One of Johnson’s concerns is that elderly patients might be less inclined to use the software because they aren’t as tech savvy. But they are also typically the most intent on doing their exercises to get better. If the program started and senior patients can open up, they’ll be more likely to comply than other age groups, she said.

There’s another benefit: saving money. Insurance companies will like the program because patients will likely have fewer office visits, Johnson predicted.

Physical Therapists Remain Hands On

Feedback from physical therapists has been positive, Kallmann said. But there are some situations where a patient still needs real life interaction.

For instance, the system can’t be certain if the patient is compensating for one motion by moving another part of the body. A therapist might need to hold the patient in place, for instance, if the exercise is to move the arm but not the shoulder.

But the system can still be beneficial in such circumstances because the therapist could give attention to two patients at once if only half of the exercises require some sort of hands-on therapy, Kallmann said. 

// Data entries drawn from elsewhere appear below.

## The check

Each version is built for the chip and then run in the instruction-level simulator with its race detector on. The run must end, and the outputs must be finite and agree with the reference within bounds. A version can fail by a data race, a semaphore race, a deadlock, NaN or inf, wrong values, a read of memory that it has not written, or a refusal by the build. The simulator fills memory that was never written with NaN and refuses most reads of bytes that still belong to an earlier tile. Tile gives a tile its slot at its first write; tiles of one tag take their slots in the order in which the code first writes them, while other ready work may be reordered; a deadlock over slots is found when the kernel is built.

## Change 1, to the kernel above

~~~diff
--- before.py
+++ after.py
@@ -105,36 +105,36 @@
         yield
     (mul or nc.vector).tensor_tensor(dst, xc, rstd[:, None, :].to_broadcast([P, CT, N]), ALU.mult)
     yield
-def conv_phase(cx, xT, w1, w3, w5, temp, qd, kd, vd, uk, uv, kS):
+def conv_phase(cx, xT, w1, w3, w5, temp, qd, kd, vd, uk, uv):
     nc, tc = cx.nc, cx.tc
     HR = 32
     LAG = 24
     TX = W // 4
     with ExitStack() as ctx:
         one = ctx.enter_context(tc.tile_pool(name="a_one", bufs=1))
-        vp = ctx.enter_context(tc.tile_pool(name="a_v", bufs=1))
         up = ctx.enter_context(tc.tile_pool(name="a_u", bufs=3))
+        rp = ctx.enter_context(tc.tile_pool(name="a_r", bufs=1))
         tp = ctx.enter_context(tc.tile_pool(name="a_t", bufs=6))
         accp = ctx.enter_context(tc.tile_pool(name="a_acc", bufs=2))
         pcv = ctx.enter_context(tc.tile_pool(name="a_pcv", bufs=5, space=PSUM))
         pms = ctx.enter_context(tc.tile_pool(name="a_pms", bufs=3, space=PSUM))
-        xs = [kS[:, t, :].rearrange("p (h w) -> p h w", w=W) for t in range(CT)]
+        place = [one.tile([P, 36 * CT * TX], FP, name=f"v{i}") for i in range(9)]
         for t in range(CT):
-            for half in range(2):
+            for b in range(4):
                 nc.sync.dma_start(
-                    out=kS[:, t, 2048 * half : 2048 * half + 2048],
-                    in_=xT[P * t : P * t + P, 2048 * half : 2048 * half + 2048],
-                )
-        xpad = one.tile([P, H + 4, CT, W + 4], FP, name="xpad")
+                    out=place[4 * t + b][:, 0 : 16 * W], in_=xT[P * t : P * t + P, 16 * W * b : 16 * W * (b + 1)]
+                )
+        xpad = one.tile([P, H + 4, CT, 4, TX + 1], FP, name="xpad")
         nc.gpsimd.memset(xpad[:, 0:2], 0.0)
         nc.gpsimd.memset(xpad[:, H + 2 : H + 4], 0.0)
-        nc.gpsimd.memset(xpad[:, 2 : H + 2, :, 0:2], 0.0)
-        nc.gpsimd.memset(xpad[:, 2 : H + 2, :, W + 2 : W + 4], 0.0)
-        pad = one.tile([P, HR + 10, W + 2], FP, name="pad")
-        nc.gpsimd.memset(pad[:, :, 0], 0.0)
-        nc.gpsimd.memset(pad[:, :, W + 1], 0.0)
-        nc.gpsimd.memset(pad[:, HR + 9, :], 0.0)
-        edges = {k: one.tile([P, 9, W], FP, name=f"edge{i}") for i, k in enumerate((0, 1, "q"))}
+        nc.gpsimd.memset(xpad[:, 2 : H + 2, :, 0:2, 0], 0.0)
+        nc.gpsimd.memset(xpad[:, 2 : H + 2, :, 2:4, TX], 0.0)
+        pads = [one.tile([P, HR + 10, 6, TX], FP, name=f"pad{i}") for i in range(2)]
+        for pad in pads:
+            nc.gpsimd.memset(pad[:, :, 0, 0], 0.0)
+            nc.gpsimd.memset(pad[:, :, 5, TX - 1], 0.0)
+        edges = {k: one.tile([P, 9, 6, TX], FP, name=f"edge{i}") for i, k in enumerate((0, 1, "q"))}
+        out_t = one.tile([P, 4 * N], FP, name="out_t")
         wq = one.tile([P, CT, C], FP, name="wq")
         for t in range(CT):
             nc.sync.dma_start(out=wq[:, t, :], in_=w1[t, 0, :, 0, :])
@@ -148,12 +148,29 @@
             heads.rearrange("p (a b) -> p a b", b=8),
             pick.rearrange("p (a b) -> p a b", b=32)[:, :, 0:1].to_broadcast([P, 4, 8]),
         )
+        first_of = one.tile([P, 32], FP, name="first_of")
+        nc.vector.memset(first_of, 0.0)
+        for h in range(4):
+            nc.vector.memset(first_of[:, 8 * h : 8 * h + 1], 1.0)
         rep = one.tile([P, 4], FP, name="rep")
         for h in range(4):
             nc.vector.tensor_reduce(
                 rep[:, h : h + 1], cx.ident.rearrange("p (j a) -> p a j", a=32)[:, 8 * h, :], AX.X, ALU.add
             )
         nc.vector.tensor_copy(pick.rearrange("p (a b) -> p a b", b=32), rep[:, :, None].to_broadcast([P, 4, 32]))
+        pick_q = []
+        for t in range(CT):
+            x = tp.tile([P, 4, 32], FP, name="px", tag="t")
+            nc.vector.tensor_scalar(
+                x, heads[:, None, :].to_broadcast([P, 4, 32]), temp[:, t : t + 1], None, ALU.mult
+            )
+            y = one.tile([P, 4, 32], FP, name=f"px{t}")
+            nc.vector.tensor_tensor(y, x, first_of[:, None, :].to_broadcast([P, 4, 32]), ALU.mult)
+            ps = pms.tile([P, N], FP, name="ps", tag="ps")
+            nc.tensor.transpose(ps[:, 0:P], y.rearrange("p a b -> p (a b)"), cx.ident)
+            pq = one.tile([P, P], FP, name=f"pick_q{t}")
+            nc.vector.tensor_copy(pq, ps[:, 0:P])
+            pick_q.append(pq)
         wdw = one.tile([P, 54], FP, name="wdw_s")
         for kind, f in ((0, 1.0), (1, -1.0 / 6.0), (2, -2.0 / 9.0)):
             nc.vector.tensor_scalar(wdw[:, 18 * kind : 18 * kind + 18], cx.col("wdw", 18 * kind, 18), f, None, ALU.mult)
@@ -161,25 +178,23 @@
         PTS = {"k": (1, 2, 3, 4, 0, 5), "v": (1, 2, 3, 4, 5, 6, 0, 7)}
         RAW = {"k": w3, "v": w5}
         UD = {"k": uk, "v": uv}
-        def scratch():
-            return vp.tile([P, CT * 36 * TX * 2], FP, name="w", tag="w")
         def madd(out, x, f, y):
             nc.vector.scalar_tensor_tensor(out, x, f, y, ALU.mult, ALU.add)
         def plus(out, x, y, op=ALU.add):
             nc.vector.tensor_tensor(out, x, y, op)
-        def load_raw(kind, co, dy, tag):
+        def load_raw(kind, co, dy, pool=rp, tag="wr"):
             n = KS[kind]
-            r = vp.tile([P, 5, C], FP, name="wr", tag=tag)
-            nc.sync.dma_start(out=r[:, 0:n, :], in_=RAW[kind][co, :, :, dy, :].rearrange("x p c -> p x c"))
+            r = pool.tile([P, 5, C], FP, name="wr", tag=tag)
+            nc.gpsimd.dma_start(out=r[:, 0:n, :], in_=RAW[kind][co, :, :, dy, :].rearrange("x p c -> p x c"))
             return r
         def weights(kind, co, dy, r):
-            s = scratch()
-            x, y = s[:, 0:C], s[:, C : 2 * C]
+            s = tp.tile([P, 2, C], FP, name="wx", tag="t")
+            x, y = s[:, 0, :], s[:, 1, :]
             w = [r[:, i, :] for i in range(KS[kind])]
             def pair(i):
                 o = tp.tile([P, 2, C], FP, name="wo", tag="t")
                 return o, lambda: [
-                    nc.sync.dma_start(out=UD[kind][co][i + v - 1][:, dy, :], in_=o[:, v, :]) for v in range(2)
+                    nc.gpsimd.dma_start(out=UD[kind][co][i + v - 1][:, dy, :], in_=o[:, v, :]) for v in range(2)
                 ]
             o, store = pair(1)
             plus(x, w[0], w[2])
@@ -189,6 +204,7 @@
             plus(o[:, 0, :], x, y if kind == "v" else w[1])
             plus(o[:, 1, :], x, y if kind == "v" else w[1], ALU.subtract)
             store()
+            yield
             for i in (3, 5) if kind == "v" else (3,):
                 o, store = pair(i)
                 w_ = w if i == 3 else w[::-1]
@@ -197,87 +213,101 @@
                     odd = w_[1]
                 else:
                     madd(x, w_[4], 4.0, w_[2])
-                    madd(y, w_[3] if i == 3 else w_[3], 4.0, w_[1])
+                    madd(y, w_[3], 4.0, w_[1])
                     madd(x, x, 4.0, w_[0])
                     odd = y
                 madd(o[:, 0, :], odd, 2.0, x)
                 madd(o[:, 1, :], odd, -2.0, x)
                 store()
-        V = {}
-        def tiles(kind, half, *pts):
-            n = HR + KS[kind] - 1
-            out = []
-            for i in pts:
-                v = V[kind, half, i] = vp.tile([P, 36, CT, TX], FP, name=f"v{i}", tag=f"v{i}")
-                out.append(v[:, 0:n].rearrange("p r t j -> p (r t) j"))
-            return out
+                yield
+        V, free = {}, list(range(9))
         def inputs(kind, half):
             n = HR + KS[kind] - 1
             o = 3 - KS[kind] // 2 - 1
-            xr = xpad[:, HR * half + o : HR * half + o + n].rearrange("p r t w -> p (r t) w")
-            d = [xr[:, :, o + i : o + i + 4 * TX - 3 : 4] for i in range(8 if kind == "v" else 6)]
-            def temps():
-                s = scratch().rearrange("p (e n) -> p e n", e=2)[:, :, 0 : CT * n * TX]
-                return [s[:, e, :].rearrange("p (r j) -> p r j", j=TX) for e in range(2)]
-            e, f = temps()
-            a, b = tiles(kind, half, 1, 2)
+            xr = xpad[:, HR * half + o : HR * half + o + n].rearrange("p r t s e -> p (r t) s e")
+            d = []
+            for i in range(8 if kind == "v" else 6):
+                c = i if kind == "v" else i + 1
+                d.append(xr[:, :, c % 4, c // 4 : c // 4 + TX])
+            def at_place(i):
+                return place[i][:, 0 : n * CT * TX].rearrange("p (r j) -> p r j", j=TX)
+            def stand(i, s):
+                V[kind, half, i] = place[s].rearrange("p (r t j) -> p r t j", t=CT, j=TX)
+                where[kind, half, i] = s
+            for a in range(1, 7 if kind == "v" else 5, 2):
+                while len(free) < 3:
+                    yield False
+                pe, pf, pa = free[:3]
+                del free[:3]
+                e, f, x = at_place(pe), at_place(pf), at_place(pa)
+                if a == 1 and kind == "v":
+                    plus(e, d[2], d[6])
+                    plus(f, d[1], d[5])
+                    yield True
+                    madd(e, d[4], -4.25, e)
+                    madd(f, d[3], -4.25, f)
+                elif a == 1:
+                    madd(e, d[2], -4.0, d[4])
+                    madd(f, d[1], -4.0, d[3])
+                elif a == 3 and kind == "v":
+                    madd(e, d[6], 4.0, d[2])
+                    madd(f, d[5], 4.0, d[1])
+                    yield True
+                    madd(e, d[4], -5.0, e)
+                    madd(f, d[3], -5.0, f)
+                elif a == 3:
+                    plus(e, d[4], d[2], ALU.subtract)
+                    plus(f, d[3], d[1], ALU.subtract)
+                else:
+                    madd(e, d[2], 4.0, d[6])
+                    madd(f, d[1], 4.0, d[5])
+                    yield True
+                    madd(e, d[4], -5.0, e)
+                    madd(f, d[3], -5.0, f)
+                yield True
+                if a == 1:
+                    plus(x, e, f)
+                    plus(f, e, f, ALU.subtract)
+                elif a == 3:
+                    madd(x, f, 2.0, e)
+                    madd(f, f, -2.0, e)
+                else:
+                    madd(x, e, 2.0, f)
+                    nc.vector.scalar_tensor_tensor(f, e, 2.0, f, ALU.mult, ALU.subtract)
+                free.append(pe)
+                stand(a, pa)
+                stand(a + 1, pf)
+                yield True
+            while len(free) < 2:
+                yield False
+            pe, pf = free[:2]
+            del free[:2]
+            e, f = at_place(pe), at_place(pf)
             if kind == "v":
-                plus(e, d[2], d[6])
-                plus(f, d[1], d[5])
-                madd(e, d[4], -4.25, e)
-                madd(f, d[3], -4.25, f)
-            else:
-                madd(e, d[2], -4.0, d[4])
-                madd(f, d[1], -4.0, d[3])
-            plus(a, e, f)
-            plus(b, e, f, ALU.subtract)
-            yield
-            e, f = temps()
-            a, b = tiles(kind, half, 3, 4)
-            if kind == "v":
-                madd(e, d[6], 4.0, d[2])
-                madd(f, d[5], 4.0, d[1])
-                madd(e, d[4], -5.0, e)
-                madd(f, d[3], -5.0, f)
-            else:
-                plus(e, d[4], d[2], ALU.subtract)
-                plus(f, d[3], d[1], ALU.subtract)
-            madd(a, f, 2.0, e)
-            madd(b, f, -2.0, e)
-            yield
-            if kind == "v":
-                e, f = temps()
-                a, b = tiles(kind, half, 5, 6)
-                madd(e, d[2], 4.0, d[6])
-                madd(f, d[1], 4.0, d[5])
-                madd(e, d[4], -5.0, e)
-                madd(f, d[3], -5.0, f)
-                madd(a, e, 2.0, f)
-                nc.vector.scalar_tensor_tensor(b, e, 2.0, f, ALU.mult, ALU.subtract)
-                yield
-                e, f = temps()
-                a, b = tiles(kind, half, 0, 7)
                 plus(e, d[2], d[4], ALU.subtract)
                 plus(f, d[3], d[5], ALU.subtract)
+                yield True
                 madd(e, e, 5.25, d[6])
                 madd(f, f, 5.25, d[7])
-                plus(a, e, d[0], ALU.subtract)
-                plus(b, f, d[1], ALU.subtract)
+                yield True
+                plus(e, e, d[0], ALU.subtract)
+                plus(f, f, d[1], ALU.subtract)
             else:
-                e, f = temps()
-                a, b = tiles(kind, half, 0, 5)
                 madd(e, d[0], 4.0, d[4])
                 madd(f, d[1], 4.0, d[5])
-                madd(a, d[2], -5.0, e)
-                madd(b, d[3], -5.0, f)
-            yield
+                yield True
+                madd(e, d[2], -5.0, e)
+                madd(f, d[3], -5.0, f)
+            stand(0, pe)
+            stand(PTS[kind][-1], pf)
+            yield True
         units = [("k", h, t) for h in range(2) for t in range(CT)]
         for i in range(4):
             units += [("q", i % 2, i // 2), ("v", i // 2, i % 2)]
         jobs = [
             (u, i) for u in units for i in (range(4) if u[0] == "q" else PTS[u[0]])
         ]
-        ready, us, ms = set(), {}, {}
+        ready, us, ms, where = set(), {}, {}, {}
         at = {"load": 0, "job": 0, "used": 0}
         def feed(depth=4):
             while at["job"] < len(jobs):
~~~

“Physical therapy is unique because what we do is hands on, but this is an interesting way to meld technology with therapy in general, and it may allow us to extend the time between office visits rather than just seeing them automatically,” Johnson said. “And if clients have to [pay out of pocket], it also benefits them.”

She said physical therapists already use systems like the Wii for movement purposes, but there are no programs specifically made for physical therapy purposes. “I can have them do a bowling program or a tennis program, but that doesn’t have them do the actual exercise I would have them do as a PT.”

Many teleconference capabilities are in place, and Kallmann and his colleagues are still developing such functions. For instance, the physical therapist can also have an avatar that interacts and works with the patient’s avatar.  

There’s no fixed deadline on when the program will be sold commercially. “We are after longer-term funding to continue to develop ideas,” Kallmann said.